### Instructions to follow
The word "region" occurs in some lines of the data. Return each such line.

Data extracts section start

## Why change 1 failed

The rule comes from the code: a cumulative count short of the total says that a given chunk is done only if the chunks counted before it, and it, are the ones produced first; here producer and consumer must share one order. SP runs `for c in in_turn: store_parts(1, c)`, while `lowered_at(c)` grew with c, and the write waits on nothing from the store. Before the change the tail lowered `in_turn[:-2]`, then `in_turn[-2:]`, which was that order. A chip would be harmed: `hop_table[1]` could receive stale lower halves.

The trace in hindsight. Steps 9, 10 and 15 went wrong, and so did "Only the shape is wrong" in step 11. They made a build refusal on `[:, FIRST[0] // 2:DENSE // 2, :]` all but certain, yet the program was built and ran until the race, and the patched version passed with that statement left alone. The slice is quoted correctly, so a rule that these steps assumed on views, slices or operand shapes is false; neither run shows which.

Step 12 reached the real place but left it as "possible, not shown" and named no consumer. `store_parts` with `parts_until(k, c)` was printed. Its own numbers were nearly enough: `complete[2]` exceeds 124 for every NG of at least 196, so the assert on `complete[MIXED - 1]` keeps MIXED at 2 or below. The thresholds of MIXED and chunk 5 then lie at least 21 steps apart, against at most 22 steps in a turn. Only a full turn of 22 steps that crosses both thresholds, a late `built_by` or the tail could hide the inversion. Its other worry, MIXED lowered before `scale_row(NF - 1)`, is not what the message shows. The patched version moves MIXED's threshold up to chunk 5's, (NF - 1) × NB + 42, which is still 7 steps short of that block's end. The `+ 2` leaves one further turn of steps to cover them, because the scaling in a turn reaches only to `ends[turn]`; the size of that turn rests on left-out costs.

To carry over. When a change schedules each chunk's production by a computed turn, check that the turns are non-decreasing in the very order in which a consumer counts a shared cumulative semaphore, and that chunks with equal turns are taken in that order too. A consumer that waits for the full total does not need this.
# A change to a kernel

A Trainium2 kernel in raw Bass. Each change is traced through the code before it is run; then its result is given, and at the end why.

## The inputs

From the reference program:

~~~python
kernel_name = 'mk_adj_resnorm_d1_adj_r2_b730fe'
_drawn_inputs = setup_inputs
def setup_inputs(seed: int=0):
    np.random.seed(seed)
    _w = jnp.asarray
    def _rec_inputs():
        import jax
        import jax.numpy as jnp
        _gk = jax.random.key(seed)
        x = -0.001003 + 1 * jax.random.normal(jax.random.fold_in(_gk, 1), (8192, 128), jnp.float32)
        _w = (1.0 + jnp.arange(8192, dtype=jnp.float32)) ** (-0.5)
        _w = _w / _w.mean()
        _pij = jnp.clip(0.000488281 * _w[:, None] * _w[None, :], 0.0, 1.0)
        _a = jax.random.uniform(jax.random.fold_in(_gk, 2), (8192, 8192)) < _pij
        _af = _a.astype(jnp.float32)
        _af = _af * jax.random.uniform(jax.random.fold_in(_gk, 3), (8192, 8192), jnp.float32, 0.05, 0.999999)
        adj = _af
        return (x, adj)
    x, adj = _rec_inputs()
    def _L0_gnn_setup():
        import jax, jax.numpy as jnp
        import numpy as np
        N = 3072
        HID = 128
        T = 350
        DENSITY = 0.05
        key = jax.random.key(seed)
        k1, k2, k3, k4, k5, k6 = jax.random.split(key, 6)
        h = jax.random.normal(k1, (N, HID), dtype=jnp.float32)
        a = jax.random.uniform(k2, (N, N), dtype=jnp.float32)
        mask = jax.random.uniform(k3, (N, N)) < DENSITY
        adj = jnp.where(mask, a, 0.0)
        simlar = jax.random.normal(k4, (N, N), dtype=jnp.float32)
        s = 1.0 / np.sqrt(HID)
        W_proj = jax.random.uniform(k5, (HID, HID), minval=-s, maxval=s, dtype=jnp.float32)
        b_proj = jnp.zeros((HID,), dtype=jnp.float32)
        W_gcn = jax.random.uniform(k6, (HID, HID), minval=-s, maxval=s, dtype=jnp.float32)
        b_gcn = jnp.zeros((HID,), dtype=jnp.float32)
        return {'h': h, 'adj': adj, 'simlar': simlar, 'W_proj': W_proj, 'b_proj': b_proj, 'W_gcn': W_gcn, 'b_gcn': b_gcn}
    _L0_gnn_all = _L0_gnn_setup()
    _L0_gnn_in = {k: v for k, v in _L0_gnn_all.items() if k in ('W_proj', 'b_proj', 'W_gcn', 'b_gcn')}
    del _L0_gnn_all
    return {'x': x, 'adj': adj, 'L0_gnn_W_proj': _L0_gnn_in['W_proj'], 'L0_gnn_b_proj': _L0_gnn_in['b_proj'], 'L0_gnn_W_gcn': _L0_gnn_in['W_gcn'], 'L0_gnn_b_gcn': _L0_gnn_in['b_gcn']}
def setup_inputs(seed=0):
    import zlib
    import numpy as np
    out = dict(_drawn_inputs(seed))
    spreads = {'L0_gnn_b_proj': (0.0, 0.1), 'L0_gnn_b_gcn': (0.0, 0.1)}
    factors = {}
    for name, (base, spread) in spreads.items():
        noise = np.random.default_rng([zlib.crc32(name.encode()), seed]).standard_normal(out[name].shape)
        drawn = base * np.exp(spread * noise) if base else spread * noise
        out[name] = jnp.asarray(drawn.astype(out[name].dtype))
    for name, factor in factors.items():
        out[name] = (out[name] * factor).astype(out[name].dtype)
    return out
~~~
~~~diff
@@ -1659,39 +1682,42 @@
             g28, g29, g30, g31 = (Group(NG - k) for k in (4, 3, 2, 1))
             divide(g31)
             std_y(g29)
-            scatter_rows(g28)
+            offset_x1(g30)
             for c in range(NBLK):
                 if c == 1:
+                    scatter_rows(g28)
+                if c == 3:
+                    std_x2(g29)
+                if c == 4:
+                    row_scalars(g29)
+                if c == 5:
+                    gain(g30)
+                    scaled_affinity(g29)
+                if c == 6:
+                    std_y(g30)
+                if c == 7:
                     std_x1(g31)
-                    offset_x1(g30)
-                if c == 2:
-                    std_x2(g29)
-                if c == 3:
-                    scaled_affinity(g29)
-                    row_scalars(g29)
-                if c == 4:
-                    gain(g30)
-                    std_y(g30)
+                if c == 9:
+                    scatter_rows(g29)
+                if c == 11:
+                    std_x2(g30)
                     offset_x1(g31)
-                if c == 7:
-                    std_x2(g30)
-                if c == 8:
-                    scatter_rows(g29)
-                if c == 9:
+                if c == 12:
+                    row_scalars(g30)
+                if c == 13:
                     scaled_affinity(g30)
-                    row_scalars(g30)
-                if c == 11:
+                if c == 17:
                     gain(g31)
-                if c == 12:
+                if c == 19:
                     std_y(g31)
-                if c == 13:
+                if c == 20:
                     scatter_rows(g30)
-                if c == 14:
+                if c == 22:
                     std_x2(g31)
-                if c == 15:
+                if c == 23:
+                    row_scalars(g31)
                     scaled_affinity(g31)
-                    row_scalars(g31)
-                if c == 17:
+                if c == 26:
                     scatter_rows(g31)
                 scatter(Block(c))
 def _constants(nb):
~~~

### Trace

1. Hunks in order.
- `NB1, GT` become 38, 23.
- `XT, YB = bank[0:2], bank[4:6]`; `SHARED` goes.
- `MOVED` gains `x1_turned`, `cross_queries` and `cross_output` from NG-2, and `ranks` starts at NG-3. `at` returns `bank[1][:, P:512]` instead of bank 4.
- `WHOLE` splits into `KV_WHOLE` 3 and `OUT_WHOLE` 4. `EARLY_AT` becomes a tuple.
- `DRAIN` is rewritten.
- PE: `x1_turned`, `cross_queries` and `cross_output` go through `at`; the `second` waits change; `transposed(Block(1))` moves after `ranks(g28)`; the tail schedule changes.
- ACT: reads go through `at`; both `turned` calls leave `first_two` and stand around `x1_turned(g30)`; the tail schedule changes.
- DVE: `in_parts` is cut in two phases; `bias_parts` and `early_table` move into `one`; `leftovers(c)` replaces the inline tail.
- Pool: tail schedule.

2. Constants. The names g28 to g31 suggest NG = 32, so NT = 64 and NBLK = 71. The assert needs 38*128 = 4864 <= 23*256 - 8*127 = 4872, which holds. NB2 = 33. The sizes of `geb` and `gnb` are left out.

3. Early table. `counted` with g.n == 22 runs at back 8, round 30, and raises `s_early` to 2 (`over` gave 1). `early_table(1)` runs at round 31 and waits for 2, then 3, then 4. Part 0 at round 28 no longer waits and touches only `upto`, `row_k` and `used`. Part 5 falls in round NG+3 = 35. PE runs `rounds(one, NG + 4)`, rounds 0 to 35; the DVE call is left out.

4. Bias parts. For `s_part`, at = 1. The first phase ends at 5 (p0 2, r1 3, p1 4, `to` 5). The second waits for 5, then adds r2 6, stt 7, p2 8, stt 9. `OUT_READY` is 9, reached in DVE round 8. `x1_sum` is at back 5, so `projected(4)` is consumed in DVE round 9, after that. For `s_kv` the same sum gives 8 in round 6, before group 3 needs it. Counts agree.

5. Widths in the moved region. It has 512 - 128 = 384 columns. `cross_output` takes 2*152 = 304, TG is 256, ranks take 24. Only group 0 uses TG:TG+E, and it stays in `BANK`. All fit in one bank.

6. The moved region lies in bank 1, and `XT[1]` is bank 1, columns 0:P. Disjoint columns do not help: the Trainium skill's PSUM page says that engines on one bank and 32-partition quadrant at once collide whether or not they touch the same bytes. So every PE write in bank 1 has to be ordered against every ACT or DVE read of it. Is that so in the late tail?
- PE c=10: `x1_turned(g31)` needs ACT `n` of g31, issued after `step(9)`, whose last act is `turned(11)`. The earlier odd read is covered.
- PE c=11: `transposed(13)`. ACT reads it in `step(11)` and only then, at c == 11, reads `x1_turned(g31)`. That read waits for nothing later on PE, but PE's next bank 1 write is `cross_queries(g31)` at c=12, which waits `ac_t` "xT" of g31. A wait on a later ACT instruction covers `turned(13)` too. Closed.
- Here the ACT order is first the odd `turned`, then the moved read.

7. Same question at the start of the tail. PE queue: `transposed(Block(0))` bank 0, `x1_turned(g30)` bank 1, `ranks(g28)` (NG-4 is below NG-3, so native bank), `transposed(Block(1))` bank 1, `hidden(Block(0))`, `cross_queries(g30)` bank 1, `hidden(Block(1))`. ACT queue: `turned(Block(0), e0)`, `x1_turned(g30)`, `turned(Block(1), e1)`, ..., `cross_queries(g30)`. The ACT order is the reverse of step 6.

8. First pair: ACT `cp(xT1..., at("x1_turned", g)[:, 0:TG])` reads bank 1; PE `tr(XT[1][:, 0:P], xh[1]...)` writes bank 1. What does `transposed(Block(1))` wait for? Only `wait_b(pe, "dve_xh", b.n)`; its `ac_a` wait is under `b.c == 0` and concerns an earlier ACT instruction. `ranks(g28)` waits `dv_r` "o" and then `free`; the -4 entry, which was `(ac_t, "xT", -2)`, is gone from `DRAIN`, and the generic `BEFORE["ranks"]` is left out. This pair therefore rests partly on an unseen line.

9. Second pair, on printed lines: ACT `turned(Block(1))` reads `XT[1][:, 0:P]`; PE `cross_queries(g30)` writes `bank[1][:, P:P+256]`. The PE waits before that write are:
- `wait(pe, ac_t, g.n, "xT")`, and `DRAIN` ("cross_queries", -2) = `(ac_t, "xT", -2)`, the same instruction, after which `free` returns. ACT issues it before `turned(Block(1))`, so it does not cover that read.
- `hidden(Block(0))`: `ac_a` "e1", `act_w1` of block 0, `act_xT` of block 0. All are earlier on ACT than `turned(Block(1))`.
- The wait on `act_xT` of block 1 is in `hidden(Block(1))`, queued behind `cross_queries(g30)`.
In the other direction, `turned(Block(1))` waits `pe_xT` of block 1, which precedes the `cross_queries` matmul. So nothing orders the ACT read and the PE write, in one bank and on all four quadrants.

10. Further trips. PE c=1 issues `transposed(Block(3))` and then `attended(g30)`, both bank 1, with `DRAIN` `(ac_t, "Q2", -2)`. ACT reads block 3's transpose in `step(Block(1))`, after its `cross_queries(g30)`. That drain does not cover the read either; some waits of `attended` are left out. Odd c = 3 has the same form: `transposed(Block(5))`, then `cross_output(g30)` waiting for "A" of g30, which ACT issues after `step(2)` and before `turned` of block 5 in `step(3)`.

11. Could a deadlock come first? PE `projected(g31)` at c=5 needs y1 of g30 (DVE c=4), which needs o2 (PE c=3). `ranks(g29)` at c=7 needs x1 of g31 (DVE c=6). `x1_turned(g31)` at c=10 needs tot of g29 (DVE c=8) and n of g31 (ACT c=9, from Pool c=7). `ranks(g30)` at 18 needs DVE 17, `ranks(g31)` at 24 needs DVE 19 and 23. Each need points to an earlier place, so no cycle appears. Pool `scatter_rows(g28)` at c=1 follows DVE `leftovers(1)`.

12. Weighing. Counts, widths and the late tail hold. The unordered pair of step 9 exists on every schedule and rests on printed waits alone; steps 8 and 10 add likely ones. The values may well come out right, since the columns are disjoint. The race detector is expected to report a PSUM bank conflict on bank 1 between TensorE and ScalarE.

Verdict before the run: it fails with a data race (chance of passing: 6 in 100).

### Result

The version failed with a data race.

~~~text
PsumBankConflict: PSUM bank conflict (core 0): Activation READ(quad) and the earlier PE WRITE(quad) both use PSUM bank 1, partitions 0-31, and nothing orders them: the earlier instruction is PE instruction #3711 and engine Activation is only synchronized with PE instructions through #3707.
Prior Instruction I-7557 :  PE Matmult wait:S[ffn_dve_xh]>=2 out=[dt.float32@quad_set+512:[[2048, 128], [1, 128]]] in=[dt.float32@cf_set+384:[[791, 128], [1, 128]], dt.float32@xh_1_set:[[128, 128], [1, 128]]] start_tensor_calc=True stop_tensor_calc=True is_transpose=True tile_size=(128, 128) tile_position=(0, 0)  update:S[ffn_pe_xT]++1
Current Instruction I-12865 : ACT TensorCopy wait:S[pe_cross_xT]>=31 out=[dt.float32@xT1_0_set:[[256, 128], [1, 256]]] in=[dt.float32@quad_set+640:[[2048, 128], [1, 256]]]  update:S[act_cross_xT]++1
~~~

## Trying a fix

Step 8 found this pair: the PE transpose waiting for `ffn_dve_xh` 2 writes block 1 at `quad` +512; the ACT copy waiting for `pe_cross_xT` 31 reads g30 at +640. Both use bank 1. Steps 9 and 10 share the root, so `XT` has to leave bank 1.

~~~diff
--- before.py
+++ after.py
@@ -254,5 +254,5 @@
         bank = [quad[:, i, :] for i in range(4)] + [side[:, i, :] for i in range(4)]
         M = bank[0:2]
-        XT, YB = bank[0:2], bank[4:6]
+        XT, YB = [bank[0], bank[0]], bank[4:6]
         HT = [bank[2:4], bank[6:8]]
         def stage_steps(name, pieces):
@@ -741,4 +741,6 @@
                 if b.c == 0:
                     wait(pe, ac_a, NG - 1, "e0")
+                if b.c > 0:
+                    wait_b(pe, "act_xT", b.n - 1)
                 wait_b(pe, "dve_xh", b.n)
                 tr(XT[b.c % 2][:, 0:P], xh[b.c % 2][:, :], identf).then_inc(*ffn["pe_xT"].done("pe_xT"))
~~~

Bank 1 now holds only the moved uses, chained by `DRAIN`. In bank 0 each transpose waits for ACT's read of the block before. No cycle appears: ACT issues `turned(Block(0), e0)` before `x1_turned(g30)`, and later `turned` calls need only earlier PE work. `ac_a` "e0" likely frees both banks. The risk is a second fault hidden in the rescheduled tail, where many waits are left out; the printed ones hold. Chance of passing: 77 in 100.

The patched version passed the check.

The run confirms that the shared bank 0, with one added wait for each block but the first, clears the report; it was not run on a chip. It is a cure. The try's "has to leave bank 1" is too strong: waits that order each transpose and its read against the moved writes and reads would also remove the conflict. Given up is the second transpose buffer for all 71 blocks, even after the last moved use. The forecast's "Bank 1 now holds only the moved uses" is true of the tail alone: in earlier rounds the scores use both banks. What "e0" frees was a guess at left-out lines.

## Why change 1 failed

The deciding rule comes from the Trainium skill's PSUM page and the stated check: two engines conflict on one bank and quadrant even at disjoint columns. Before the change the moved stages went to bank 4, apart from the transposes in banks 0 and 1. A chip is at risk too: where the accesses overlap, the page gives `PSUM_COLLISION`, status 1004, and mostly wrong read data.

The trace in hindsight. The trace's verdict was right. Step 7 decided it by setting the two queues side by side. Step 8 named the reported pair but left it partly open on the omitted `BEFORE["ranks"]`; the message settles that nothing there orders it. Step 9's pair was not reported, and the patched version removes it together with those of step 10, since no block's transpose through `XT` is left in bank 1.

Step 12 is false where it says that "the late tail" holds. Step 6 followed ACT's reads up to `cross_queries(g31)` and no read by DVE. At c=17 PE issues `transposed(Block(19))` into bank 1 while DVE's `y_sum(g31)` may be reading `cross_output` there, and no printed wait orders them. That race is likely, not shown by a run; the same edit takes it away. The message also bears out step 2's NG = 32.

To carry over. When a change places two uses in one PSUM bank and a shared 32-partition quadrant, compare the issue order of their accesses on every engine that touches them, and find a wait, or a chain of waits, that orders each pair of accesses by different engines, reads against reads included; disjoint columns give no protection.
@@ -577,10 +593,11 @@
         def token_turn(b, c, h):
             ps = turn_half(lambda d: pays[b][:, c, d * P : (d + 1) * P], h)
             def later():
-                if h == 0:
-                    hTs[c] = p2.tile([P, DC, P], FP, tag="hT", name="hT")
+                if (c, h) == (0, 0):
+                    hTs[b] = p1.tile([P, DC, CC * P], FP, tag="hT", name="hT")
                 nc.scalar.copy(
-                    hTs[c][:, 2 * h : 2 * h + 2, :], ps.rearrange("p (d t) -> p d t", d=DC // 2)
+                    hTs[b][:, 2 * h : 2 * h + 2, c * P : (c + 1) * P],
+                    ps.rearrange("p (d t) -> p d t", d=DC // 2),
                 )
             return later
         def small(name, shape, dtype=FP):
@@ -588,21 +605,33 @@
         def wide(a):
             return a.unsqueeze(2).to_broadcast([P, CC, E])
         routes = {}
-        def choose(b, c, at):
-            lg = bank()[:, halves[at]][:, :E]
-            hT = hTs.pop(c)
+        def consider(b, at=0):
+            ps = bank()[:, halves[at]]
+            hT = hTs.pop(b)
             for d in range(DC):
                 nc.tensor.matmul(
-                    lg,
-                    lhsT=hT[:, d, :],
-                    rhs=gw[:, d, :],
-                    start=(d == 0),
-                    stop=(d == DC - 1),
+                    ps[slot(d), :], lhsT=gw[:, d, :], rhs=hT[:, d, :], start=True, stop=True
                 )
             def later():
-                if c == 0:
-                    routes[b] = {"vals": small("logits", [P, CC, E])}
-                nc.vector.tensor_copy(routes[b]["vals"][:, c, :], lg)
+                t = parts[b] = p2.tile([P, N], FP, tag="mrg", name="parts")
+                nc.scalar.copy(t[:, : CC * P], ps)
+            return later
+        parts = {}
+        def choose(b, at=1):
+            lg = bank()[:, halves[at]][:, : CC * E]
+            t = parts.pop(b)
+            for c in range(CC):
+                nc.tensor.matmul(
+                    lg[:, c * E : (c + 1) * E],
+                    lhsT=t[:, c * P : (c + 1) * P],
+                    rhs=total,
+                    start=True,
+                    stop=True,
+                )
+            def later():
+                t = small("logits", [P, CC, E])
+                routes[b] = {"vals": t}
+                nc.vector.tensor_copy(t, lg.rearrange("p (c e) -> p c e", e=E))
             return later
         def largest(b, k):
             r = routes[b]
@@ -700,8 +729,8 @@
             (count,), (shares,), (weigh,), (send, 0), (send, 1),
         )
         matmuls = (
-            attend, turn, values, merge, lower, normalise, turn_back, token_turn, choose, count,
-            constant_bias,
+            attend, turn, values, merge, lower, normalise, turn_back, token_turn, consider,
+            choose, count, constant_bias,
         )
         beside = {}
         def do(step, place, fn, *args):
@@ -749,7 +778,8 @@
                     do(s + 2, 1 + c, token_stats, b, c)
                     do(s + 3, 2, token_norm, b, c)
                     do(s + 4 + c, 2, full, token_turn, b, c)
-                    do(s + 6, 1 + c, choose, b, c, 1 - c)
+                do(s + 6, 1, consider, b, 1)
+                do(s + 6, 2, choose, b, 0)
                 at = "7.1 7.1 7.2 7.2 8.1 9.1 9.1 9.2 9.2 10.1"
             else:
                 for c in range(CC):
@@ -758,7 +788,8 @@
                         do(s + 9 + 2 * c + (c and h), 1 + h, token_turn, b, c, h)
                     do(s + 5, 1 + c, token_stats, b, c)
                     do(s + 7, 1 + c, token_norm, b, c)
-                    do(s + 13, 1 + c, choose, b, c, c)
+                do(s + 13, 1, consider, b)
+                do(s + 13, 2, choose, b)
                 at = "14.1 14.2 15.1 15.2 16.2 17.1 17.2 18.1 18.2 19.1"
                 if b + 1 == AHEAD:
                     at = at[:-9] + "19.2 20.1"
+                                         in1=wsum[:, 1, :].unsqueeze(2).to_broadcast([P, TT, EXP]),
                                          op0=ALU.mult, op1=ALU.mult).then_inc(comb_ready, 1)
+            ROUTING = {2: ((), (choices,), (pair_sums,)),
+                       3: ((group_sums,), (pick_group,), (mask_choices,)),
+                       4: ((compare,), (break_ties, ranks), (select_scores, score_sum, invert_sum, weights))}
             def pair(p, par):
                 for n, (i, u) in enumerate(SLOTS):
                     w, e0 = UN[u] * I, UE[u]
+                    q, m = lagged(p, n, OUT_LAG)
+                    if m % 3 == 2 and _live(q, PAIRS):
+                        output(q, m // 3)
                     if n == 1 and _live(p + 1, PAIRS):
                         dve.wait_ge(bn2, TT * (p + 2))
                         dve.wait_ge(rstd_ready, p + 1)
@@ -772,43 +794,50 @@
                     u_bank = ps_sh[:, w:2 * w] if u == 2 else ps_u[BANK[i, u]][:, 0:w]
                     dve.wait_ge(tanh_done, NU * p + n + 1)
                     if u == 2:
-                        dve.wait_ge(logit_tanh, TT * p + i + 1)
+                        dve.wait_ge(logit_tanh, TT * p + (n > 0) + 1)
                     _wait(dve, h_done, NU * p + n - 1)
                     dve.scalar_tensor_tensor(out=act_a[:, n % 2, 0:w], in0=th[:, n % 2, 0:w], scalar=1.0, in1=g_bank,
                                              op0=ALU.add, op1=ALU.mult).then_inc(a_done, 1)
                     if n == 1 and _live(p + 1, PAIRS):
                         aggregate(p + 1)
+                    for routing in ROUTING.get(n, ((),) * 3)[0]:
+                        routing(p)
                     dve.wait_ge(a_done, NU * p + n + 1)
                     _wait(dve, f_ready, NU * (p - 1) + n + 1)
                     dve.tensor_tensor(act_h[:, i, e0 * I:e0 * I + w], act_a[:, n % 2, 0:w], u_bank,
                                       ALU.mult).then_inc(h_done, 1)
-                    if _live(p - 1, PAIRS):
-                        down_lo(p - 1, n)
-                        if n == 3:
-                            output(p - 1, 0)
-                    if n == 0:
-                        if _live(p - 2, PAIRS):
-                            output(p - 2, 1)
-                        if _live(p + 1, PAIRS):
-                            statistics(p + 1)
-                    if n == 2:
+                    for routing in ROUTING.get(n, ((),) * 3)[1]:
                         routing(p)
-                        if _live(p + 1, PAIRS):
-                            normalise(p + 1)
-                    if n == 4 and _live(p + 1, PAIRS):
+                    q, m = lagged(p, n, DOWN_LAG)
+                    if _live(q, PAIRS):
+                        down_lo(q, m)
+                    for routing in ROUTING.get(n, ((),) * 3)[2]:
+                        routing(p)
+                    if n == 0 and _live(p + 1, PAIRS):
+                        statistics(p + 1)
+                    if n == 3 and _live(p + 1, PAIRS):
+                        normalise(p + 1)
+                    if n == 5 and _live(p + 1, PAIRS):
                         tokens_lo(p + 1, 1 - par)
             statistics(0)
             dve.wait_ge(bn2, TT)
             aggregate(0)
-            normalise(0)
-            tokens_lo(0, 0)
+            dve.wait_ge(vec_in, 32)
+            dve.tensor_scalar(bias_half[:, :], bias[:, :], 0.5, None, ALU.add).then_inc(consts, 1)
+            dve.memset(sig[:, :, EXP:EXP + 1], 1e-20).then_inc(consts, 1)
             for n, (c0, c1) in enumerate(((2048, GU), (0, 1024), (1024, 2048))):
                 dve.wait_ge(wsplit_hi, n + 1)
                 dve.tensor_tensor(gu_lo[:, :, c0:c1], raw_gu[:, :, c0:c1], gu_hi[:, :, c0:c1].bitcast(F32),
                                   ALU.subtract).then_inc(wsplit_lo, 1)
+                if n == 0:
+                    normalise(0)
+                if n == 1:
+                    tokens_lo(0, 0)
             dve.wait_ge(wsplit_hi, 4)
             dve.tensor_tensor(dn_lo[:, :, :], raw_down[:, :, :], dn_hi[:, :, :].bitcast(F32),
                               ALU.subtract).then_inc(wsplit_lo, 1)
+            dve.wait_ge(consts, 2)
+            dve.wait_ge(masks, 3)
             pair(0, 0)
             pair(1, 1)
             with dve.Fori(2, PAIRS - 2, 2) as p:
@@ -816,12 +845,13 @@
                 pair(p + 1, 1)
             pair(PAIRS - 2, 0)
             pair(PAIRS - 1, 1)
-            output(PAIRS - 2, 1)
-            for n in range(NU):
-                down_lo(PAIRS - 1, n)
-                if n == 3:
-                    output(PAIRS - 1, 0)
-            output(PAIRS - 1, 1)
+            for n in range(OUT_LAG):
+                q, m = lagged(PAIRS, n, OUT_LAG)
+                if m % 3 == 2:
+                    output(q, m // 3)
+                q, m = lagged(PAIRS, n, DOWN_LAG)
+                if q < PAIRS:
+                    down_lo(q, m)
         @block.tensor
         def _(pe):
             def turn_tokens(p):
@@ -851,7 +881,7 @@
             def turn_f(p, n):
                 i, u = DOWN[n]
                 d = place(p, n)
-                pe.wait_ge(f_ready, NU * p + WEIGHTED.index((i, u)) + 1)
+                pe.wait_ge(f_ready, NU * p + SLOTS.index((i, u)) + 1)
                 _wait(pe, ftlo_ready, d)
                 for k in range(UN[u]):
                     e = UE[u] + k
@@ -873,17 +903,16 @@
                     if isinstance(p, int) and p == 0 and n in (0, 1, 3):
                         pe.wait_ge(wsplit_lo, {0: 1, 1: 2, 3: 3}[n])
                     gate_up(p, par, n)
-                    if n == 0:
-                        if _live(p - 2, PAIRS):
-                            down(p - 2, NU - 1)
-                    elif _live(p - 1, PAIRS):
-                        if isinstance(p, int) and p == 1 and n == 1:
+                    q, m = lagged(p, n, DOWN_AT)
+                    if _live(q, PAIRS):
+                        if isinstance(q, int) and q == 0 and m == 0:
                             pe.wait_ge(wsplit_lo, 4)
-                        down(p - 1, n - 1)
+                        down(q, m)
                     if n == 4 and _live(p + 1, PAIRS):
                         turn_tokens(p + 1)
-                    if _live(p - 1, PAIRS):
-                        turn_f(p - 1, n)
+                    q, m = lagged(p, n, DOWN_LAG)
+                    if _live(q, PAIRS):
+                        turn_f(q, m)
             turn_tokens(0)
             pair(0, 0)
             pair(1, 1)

Data extracts section end

### Answer to this exercise
5. Widths in the moved region. It has 512 - 128 = 384 columns. `cross_output` takes 2*152 = 304, TG is 256, ranks take 24. Only group 0 uses TG:TG+E, and it stays in `BANK`. All fit in one bank.
6. The moved region lies in bank 1, and `XT[1]` is bank 1, columns 0:P. Disjoint columns do not help: the Trainium skill's PSUM page says that engines on one bank and 32-partition quadrant at once collide whether or not they touch the same bytes. So every PE write in bank 1 has to be ordered against every ACT or DVE read of it. Is that so in the late tail?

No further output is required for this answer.